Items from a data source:

"""

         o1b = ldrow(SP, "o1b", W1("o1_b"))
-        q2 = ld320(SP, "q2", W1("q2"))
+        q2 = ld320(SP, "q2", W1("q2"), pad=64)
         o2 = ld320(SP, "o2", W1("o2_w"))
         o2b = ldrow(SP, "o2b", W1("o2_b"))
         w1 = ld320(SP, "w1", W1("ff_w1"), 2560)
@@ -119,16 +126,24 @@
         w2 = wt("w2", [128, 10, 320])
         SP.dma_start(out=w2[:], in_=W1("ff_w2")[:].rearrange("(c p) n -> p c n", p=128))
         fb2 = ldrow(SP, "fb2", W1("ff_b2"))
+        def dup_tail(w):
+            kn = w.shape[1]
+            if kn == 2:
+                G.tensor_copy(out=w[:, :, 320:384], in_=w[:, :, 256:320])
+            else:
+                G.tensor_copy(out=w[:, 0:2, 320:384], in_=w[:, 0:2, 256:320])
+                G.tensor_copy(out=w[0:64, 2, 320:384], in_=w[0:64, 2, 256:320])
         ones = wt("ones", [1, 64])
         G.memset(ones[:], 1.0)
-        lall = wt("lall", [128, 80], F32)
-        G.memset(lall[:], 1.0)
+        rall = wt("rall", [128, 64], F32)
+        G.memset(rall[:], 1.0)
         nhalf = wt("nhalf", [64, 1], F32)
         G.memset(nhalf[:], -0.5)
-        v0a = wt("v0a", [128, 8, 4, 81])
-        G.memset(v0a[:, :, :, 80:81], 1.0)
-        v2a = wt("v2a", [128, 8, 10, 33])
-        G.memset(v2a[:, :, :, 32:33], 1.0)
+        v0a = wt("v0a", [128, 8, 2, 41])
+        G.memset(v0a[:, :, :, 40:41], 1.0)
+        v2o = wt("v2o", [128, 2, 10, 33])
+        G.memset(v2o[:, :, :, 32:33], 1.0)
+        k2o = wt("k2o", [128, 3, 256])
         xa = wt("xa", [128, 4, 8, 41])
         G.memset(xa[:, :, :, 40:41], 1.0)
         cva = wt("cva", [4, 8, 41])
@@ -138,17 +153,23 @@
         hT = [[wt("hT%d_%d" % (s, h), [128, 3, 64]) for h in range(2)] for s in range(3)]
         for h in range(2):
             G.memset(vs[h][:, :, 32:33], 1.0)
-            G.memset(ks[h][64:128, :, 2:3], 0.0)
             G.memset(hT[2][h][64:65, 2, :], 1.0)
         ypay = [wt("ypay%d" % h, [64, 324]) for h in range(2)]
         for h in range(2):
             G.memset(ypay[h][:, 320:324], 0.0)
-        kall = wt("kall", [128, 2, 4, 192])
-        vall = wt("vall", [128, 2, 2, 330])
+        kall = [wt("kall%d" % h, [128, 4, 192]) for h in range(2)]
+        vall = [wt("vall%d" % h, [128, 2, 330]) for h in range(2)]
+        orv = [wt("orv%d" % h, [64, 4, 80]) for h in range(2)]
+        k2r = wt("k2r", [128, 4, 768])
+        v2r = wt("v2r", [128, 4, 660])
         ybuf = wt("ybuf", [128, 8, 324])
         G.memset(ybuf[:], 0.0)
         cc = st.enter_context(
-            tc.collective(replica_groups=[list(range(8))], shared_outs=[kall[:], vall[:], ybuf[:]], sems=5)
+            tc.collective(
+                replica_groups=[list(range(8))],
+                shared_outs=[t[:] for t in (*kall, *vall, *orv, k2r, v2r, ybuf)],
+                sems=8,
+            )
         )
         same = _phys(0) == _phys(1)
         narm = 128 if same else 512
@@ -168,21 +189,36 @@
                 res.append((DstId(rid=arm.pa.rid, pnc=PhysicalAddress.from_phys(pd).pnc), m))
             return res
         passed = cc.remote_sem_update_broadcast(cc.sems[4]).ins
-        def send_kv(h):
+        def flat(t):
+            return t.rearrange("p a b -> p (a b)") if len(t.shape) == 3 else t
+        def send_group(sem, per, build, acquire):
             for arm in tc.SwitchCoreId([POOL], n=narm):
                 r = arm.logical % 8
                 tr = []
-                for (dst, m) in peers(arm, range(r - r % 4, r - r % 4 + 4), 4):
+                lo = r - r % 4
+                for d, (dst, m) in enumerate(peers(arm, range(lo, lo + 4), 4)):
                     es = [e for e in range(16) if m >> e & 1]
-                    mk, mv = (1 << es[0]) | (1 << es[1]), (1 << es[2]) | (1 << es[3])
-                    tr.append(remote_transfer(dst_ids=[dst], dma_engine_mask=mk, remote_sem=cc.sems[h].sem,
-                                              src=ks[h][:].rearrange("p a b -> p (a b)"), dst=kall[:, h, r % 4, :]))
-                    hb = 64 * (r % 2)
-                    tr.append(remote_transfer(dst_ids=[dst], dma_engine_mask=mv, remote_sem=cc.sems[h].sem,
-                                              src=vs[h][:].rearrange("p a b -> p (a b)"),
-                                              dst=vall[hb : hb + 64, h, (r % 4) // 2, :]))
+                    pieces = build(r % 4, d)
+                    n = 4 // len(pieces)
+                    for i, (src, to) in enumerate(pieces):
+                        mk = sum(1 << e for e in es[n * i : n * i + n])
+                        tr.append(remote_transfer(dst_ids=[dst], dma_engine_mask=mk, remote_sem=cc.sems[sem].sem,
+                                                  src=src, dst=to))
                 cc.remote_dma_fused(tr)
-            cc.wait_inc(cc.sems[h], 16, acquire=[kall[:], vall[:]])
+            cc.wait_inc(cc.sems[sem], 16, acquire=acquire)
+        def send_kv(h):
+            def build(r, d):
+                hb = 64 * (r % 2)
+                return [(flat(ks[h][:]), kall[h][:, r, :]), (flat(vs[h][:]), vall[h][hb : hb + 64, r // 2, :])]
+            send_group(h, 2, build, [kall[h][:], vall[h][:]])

"""

From the line holding "G.memset(ks[h][64:128, :, 2:3], 0.0)" to the line holding "192]) for h in range(2)]", inclusive, restate each line above exactly as written.

-            G.memset(ks[h][64:128, :, 2:3], 0.0)
             G.memset(hT[2][h][64:65, 2, :], 1.0)
         ypay = [wt("ypay%d" % h, [64, 324]) for h in range(2)]
         for h in range(2):
             G.memset(ypay[h][:, 320:324], 0.0)
-        kall = wt("kall", [128, 2, 4, 192])
-        vall = wt("vall", [128, 2, 2, 330])
+        kall = [wt("kall%d" % h, [128, 4, 192]) for h in range(2)]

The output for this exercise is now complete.